Andreas Grigorjew - How to decompose a flow?

10 avril 25

Speaker: Andreas Grigorjew

Title: How to decompose a flow?

Room: B428

Date: 10/04/2025 14:00

Abstract:

Every flow on a digraph can be decomposed into paths due to flow conservation at all internal nodes. The Minimum Flow Decomposition (MFD) problem, which is strongly NP-hard, involves finding the smallest set of weighted paths in a digraph G whose total weight equals a given flow on G. This problem is crucial in various fields, including transportation planning, network communication, and bioinformatics, which has driven the development of fast heuristic algorithms. Despite its proximity to graph decompositions and its broad applications, MFD has received surprisingly little attention in the theoretical cs community.

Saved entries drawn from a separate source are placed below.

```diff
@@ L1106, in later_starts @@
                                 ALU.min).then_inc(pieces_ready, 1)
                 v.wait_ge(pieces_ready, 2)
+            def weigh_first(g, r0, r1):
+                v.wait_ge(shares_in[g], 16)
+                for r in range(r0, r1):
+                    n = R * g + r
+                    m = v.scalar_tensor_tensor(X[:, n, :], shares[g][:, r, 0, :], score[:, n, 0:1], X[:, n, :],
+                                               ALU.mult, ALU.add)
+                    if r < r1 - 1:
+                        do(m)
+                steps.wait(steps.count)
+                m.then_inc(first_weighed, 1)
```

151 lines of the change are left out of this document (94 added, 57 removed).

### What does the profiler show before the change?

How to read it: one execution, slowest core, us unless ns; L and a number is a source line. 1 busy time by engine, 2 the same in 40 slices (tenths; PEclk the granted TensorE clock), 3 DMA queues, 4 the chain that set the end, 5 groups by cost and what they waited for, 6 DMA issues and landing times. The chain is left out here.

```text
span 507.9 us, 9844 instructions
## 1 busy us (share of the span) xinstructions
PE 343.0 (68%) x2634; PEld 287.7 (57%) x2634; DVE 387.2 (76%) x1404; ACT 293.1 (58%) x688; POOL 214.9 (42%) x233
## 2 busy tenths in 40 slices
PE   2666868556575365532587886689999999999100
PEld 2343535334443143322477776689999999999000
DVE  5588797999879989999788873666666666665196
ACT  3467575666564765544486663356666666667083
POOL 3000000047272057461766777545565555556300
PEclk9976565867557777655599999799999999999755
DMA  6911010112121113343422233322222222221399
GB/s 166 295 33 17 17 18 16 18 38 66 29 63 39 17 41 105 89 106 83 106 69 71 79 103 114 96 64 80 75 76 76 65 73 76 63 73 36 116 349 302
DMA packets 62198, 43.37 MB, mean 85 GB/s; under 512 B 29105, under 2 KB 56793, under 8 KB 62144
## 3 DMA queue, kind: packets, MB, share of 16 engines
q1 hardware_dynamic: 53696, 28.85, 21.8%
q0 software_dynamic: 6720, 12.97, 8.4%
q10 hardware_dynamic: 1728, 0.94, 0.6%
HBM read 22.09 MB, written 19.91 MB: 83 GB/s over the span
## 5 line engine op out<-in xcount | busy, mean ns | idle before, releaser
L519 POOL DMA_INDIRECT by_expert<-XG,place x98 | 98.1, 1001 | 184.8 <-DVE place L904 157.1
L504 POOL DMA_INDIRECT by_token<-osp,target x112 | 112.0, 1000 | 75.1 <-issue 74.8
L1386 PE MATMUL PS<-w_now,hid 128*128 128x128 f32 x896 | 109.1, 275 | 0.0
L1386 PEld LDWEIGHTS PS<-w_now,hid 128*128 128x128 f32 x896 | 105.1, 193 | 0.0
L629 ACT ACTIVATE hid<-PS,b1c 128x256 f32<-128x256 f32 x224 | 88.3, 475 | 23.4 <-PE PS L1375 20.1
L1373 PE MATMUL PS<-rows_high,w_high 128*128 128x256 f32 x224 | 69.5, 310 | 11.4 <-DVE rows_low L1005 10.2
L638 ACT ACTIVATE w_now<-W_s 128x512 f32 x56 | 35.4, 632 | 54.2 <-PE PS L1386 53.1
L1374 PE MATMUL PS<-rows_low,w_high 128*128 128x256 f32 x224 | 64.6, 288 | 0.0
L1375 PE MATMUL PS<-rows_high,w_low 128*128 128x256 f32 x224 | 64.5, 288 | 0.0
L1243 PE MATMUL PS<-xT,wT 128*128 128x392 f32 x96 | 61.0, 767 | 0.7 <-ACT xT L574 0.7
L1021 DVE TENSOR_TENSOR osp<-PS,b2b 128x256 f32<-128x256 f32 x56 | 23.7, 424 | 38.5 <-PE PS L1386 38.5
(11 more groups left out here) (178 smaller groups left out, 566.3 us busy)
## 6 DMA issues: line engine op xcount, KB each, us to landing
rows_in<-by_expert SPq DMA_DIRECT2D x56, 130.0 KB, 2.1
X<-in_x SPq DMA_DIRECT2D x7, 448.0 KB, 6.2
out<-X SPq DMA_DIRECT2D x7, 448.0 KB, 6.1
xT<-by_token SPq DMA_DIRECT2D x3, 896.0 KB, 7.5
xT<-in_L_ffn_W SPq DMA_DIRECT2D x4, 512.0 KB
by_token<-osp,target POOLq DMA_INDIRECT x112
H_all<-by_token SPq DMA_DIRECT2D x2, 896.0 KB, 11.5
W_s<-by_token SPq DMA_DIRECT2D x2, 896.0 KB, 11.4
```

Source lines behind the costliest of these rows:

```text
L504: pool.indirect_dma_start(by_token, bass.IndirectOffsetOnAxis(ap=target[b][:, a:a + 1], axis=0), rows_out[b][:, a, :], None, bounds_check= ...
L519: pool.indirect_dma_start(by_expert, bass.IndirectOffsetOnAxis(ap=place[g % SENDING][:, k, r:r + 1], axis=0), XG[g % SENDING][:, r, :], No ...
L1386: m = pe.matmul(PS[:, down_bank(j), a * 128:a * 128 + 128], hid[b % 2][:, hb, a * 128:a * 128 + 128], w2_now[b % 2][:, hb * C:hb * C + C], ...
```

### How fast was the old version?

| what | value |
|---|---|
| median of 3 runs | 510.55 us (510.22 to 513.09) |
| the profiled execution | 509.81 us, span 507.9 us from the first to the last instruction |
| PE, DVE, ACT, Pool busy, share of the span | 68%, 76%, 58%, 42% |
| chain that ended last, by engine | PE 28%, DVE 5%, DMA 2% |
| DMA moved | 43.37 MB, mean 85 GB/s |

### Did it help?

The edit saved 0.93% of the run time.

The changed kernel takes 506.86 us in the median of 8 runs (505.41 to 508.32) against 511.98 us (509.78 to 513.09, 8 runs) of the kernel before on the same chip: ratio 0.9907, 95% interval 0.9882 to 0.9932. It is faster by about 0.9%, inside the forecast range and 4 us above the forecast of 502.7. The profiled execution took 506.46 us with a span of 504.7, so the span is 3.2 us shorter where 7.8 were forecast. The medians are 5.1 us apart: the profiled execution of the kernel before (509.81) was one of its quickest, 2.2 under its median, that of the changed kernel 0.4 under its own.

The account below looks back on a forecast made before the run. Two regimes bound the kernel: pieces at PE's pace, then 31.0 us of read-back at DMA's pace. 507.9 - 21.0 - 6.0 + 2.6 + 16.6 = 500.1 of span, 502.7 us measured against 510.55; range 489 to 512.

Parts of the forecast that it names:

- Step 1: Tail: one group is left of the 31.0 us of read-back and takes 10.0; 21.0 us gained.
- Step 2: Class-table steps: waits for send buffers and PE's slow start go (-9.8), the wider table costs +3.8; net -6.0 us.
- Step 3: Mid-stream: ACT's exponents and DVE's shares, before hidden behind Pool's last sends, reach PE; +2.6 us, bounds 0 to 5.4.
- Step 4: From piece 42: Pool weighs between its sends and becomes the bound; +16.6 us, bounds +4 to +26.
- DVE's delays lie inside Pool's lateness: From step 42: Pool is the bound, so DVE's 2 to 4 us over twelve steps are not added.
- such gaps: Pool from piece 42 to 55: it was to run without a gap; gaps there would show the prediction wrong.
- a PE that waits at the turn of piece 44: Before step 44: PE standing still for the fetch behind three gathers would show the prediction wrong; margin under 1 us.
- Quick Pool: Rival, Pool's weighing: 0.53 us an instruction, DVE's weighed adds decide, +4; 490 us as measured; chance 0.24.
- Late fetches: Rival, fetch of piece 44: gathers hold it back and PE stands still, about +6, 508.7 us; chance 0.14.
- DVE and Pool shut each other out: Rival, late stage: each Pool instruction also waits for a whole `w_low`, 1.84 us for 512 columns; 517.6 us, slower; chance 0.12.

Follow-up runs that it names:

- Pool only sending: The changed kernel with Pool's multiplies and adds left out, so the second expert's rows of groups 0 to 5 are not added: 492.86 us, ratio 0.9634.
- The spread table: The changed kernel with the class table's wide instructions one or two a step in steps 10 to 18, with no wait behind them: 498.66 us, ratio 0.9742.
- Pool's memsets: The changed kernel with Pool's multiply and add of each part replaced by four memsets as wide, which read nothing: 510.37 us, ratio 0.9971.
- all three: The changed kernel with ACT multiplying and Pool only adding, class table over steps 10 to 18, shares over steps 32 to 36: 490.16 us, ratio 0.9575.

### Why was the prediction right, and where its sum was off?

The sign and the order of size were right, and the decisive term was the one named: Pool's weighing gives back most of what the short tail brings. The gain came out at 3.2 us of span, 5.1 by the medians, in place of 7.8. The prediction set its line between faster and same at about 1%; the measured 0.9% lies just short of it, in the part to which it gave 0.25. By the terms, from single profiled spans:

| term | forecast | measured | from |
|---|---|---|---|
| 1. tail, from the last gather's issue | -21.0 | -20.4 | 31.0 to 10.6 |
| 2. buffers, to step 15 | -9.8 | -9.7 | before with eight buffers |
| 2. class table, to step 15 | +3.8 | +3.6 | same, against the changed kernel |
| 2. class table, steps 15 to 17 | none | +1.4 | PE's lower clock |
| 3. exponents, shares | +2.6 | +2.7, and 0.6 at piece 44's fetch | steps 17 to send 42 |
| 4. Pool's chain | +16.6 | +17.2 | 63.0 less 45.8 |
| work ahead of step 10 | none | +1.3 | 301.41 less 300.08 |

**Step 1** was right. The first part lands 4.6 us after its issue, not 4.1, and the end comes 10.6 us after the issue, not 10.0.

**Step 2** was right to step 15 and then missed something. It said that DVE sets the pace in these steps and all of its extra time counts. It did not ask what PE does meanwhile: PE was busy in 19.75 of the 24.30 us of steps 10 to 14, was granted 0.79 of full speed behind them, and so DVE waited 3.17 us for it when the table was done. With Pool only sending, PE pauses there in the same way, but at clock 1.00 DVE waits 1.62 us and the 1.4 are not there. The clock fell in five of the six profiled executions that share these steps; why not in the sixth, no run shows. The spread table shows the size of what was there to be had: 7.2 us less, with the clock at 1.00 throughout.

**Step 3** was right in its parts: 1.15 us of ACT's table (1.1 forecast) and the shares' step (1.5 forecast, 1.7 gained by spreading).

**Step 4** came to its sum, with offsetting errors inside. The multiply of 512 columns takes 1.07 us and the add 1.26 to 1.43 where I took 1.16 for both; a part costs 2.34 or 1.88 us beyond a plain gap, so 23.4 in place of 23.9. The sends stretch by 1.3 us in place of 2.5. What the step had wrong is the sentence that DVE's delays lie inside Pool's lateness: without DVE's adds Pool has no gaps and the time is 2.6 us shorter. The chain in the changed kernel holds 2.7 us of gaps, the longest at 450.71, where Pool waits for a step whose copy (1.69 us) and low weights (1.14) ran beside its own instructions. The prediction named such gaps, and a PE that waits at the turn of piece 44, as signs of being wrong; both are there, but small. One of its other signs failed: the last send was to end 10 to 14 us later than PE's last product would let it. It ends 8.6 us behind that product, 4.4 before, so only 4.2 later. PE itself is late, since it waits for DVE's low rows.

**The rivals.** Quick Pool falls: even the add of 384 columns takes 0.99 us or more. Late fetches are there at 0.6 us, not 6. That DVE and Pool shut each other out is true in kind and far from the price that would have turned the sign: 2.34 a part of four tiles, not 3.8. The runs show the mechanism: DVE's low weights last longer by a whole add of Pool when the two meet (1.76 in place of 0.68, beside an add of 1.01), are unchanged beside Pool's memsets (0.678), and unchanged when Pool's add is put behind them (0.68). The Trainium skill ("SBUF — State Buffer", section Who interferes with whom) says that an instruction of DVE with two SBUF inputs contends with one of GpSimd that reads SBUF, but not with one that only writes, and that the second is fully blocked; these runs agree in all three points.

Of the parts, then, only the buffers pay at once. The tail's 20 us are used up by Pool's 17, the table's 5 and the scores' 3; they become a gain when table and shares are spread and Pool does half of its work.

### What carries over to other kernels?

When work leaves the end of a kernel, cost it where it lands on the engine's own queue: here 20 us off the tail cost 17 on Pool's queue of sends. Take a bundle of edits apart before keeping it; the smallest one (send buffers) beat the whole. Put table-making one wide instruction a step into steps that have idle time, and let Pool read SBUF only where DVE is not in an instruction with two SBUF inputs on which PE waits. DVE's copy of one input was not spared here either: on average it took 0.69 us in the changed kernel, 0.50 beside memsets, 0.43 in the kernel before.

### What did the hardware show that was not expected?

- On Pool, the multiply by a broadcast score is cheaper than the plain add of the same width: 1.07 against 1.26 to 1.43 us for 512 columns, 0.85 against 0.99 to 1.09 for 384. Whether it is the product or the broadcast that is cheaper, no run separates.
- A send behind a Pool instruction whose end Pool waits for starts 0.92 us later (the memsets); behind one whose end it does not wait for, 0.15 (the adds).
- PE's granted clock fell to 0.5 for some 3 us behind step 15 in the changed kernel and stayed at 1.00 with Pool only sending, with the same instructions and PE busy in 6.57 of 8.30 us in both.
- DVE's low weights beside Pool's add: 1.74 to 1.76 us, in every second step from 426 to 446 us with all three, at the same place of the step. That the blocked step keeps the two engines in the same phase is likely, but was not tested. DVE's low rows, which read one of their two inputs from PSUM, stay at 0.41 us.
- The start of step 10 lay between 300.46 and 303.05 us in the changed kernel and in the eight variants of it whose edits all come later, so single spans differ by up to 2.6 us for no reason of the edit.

In this talk, I will provide an overview of the current theoretical understanding of MFD on DAGs. We will consider the DAG width—the minimum number of paths required to cover all edges—as a natural lower bound for MFD, and demonstrate its importance in the problem. Further, we will show how the decomposition of positive flows naturally leads to a notion of directed graph minors, introducing a new concept of hereditary width and linking it to the parallel-width of a DAG (the largest minimal s-t edge cut-set) [Deligkas and Meir, MFCS 2018]. Using these parameters, we can, for the first time, provide a theoretical analysis of existing heuristics and present improved parameterized complexity results.